___ Supplied material

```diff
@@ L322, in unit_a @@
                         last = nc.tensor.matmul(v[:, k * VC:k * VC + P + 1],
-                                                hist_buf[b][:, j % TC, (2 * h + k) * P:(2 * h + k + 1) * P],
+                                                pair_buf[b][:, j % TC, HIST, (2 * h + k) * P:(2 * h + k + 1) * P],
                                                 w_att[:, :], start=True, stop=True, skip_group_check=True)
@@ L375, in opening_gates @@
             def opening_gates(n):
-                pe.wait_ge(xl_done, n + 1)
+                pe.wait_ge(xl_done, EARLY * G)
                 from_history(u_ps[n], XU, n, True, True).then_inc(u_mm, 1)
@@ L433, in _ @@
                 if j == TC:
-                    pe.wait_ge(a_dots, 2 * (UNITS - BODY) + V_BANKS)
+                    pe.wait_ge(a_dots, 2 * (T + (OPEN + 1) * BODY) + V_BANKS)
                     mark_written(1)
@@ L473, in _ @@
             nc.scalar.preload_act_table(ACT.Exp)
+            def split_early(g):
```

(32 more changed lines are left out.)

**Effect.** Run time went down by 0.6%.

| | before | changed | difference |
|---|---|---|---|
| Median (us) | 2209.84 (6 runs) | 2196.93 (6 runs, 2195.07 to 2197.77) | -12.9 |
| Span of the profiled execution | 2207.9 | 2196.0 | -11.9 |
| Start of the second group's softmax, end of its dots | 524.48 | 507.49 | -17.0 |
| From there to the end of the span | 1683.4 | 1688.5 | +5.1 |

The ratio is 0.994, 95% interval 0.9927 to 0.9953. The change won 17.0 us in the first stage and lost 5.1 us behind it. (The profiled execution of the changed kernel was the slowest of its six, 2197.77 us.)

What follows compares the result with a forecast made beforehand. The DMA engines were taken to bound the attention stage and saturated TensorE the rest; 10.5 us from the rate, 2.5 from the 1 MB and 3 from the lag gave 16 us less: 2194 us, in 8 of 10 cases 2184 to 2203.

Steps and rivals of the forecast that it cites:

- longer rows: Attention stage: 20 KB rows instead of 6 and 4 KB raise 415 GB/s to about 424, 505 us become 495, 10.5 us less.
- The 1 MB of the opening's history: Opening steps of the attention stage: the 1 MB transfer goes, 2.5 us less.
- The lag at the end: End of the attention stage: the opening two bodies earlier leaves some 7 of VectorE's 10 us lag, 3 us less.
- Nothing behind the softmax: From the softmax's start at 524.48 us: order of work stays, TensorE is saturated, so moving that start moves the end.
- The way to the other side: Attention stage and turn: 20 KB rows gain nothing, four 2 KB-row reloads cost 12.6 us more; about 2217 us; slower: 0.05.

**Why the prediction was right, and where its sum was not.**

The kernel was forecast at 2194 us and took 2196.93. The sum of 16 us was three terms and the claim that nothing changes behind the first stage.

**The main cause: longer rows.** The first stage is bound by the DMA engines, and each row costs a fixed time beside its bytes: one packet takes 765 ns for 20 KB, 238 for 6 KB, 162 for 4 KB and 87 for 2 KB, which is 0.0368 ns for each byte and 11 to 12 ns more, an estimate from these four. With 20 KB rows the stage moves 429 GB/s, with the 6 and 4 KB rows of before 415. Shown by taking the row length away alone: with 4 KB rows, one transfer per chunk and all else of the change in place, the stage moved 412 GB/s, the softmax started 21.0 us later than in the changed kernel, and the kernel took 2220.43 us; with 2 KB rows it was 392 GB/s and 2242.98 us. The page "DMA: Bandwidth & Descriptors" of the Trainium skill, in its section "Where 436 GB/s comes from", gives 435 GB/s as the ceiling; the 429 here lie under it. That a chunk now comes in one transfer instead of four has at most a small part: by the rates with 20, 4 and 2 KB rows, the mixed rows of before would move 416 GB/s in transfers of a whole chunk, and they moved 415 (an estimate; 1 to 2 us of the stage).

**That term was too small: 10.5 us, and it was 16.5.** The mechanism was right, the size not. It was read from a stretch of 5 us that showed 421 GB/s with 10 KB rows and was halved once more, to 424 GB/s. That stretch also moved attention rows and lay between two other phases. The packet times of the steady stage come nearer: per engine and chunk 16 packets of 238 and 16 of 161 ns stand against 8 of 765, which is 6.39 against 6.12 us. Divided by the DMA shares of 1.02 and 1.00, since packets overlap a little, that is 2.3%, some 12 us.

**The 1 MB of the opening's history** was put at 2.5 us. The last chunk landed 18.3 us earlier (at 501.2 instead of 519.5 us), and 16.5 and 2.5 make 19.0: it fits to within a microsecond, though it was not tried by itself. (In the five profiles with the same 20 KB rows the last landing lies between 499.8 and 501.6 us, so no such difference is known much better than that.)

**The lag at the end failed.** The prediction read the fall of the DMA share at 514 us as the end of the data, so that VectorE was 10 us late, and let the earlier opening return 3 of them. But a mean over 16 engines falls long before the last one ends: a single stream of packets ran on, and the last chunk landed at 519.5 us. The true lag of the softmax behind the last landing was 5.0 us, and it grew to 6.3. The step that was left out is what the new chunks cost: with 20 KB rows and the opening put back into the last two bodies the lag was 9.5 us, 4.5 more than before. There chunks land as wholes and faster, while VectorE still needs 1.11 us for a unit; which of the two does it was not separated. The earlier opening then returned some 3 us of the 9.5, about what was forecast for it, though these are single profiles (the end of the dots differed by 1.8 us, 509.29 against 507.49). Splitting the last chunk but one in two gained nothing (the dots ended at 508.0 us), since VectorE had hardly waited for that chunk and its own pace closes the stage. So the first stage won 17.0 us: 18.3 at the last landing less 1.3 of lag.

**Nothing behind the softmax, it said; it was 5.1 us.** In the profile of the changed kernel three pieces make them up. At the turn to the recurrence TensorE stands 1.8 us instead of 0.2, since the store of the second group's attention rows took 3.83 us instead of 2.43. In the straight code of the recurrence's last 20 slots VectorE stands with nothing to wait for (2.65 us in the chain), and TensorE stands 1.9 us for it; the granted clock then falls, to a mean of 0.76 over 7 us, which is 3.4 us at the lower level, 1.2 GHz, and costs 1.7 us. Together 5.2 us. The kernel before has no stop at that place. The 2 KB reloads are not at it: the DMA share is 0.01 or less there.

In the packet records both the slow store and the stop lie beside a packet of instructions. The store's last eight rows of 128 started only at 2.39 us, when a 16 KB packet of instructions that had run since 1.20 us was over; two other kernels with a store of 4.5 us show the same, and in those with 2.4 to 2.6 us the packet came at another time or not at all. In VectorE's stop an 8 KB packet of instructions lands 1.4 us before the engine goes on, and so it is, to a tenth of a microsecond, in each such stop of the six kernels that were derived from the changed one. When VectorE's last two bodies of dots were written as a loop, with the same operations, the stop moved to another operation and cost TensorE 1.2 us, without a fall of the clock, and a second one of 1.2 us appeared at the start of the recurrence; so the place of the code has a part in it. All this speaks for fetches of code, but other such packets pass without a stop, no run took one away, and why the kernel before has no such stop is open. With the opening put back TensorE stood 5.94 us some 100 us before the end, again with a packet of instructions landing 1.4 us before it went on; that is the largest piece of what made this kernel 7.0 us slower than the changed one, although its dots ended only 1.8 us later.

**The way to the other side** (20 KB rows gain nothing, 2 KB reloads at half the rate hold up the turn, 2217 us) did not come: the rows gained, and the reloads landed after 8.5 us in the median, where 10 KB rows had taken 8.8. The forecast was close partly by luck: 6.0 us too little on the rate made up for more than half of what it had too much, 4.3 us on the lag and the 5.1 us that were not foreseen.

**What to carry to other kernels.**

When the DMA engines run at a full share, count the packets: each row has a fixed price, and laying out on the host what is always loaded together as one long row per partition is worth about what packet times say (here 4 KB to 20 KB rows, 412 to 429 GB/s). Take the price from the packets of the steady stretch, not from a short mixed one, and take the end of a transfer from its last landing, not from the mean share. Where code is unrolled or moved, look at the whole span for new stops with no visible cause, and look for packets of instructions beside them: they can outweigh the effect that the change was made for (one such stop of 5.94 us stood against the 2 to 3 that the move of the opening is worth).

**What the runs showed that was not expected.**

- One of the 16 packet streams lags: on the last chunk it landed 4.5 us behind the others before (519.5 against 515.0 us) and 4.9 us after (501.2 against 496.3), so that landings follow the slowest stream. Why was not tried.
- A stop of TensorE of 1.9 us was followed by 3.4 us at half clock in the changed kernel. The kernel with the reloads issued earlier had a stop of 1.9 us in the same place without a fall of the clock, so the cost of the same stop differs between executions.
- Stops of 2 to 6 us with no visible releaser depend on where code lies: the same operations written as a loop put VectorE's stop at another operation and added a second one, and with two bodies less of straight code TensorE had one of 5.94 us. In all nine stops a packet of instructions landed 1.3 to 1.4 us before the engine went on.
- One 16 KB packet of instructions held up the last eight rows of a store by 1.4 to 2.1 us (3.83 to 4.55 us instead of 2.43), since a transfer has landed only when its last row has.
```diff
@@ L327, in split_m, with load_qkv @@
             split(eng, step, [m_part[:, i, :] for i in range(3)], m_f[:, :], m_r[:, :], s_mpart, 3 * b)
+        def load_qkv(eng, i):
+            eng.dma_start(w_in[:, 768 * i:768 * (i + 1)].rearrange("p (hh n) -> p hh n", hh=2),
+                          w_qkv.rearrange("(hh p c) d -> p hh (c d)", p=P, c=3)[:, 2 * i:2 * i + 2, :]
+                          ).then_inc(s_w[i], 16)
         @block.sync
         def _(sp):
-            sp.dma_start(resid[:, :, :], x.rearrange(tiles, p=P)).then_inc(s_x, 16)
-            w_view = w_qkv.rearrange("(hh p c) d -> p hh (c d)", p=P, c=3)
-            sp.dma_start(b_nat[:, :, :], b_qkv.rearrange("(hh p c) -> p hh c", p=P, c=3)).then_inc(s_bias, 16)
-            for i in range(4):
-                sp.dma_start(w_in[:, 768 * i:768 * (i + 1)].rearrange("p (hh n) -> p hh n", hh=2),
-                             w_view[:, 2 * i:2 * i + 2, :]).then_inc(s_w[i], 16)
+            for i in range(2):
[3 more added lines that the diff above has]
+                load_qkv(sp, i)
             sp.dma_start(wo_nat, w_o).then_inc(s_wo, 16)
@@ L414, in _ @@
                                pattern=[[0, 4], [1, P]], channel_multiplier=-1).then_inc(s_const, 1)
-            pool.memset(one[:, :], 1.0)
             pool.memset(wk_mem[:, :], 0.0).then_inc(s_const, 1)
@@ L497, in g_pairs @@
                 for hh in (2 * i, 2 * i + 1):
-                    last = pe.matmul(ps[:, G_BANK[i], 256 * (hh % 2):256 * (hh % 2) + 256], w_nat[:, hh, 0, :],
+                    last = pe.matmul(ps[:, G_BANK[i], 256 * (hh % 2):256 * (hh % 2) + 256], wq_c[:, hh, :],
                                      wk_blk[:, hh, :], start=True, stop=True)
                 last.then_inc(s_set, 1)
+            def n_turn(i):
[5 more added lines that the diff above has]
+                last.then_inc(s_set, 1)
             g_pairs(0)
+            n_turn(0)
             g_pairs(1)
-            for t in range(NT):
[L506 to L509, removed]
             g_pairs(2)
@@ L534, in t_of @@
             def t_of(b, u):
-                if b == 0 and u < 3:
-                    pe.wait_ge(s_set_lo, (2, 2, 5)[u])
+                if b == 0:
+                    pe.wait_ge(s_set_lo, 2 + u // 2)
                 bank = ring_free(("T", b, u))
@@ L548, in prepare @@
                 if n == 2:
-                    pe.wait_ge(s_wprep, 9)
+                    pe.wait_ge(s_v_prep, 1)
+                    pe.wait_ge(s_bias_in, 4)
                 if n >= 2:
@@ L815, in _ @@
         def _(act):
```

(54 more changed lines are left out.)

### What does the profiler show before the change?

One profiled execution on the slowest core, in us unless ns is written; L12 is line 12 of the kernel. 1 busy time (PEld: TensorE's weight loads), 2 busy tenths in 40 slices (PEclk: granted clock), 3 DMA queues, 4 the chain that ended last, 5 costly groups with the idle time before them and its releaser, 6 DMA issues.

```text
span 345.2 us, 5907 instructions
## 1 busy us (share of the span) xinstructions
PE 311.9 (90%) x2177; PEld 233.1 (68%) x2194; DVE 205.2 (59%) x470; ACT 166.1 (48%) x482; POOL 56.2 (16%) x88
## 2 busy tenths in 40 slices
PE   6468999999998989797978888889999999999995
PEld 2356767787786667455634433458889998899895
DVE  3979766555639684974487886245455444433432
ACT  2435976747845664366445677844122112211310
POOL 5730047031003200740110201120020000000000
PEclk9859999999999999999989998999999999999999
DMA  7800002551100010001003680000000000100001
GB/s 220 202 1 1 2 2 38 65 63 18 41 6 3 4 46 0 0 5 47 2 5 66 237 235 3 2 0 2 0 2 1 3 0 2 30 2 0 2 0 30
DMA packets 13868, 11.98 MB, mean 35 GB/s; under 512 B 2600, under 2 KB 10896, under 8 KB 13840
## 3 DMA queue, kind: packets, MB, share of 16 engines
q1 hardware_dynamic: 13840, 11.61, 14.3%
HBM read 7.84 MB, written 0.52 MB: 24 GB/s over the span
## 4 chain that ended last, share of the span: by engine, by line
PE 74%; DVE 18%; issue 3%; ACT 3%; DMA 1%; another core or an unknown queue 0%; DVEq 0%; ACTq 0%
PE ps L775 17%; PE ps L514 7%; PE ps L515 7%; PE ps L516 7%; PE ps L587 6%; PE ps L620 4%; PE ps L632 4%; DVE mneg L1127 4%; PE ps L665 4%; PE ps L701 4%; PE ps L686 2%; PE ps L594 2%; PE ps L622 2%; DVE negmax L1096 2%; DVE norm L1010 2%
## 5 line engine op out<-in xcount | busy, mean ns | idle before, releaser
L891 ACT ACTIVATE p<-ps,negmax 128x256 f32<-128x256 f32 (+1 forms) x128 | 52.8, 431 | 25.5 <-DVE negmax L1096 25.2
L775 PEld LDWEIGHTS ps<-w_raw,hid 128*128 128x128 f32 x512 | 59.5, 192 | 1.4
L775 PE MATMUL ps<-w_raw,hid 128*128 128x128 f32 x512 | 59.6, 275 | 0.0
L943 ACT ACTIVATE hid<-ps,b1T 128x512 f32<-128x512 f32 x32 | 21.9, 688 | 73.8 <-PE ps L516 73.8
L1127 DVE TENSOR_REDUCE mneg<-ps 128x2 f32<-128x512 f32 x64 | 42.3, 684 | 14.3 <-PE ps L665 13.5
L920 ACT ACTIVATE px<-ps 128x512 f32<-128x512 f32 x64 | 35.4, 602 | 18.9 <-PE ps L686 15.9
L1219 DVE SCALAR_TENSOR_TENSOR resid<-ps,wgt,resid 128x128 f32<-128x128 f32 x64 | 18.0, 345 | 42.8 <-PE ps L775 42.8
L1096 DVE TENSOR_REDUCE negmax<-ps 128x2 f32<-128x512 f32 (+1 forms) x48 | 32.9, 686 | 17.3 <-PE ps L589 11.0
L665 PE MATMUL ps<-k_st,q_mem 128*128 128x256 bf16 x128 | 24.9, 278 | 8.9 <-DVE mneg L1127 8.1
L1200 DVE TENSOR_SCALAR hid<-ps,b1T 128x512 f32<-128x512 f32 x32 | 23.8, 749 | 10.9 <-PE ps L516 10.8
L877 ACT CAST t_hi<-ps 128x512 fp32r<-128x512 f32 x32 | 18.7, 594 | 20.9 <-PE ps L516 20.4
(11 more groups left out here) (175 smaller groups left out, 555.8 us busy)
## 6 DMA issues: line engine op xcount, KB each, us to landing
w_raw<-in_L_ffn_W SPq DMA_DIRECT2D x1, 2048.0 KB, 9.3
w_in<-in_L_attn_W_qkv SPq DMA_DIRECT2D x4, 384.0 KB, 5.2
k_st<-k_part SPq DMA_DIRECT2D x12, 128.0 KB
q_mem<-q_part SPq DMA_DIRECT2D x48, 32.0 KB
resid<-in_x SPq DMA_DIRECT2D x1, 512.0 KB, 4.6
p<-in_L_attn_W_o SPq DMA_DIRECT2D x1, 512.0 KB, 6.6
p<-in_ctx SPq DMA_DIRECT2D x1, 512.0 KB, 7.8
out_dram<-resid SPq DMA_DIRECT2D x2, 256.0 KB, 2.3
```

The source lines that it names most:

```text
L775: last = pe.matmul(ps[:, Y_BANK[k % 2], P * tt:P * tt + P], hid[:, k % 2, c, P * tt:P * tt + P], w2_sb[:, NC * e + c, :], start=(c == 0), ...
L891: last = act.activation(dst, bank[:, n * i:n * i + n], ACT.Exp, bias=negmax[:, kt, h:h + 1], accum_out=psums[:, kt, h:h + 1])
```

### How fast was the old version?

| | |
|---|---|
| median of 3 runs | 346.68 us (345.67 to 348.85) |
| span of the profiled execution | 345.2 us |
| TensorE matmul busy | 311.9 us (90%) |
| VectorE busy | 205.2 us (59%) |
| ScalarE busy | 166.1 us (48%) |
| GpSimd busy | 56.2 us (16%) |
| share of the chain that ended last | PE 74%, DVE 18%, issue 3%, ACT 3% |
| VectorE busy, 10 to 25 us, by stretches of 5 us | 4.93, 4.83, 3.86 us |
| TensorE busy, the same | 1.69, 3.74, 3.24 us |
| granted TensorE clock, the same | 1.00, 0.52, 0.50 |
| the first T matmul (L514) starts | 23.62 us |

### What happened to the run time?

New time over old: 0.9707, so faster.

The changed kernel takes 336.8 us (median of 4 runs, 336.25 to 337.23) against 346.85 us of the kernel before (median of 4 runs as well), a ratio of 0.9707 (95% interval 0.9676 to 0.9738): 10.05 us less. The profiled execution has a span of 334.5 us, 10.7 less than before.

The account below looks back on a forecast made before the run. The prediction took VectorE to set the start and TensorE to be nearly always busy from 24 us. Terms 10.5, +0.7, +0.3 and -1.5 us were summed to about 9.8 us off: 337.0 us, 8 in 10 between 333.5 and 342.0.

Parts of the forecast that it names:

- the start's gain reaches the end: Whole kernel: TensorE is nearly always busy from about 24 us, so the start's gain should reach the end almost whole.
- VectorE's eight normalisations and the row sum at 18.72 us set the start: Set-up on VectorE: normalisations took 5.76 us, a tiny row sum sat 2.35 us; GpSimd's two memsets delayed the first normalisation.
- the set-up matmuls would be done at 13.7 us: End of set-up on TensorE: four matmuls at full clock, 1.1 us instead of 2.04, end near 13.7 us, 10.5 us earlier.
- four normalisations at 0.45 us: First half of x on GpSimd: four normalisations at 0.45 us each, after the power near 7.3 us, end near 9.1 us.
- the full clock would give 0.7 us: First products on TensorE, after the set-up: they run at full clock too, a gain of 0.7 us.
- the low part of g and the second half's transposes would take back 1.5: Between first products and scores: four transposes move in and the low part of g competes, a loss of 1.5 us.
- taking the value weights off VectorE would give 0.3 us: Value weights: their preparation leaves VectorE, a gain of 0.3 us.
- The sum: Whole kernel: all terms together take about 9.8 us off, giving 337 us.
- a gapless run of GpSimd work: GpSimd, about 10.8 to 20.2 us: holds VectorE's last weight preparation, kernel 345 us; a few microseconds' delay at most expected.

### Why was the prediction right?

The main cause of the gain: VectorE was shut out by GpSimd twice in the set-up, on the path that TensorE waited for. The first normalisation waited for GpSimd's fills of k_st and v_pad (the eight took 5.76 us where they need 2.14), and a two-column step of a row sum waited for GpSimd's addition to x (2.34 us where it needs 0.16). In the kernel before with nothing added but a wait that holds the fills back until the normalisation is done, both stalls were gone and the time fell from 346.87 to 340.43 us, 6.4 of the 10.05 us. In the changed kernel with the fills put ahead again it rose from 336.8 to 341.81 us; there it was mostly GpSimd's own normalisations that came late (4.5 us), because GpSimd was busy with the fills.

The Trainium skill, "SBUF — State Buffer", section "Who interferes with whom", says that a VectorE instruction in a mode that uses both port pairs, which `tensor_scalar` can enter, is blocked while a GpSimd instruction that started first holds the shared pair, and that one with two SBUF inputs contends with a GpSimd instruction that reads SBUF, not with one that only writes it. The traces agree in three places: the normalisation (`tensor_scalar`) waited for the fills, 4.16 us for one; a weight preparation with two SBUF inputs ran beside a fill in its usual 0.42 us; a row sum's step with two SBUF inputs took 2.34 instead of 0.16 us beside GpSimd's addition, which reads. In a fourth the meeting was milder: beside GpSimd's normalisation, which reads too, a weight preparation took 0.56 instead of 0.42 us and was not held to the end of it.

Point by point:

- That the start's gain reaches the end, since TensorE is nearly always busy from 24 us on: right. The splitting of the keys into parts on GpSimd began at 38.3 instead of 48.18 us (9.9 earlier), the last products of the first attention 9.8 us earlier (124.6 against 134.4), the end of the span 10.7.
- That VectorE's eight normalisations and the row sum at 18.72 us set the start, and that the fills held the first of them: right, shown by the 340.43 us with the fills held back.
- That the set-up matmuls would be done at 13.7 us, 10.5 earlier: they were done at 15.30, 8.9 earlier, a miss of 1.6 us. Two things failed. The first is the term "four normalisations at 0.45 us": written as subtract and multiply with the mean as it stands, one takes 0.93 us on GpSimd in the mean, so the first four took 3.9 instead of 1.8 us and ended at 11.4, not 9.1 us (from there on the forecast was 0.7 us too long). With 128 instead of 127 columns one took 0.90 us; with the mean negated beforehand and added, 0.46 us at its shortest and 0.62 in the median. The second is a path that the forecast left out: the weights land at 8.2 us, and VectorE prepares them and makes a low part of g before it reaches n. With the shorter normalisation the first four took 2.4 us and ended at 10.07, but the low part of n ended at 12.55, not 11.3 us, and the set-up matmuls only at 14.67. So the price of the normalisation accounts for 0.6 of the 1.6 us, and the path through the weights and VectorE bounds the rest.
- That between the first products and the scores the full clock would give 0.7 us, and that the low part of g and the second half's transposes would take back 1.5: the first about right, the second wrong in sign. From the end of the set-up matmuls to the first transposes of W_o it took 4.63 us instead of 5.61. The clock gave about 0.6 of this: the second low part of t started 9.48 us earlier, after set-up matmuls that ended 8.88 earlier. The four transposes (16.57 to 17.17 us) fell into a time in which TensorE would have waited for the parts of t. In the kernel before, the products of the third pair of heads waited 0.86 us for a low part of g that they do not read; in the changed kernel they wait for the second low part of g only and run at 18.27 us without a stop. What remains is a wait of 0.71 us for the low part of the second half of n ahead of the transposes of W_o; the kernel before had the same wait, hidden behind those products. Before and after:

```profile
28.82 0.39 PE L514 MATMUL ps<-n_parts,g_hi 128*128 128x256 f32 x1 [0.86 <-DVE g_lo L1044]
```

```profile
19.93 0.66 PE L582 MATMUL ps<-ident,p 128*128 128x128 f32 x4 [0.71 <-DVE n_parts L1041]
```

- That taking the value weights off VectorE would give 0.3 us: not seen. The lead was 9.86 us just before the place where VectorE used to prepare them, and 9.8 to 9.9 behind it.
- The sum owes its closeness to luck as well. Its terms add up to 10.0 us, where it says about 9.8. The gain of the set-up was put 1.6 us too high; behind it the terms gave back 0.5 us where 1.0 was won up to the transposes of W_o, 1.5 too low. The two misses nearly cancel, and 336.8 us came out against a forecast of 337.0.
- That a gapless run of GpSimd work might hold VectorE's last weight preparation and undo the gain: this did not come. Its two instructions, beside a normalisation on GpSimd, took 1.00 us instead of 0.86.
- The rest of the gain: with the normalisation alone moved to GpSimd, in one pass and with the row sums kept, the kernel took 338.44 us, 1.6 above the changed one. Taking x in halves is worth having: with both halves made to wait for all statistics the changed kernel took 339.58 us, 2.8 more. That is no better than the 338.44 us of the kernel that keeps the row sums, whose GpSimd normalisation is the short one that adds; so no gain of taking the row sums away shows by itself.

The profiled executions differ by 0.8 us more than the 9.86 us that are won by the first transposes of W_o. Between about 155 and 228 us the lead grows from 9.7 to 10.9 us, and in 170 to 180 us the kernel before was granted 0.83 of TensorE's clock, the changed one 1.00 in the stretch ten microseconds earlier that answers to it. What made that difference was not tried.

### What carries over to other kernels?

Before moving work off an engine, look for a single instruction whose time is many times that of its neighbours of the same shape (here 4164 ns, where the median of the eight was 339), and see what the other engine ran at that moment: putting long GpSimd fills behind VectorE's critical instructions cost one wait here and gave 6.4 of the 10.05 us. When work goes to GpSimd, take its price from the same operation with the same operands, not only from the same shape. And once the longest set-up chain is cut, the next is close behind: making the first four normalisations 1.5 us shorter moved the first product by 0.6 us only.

______

Task: Reproduce, exactly as they stand in the data above, the lines from the one that holds "changed | difference |" to the one that holds "sum was not.**", inclusive.

Result of this task:
| | before | changed | difference |
|---|---|---|---|
| Median (us) | 2209.84 (6 runs) | 2196.93 (6 runs, 2195.07 to 2197.77) | -12.9 |
| Span of the profiled execution | 2207.9 | 2196.0 | -11.9 |
| Start of the second group's softmax, end of its dots | 524.48 | 507.49 | -17.0 |
| From there to the end of the span | 1683.4 | 1688.5 | +5.1 |

The ratio is 0.994, 95% interval 0.9927 to 0.9953. The change won 17.0 us in the first stage and lost 5.1 us behind it. (The profiled execution of the changed kernel was the slowest of its six, 2197.77 us.)

What follows compares the result with a forecast made beforehand. The DMA engines were taken to bound the attention stage and saturated TensorE the rest; 10.5 us from the rate, 2.5 from the 1 MB and 3 from the lag gave 16 us less: 2194 us, in 8 of 10 cases 2184 to 2203.

Steps and rivals of the forecast that it cites:

- longer rows: Attention stage: 20 KB rows instead of 6 and 4 KB raise 415 GB/s to about 424, 505 us become 495, 10.5 us less.
- The 1 MB of the opening's history: Opening steps of the attention stage: the 1 MB transfer goes, 2.5 us less.
- The lag at the end: End of the attention stage: the opening two bodies earlier leaves some 7 of VectorE's 10 us lag, 3 us less.
- Nothing behind the softmax: From the softmax's start at 524.48 us: order of work stays, TensorE is saturated, so moving that start moves the end.
- The way to the other side: Attention stage and turn: 20 KB rows gain nothing, four 2 KB-row reloads cost 12.6 us more; about 2217 us; slower: 0.05.

**Why the prediction was right, and where its sum was not.**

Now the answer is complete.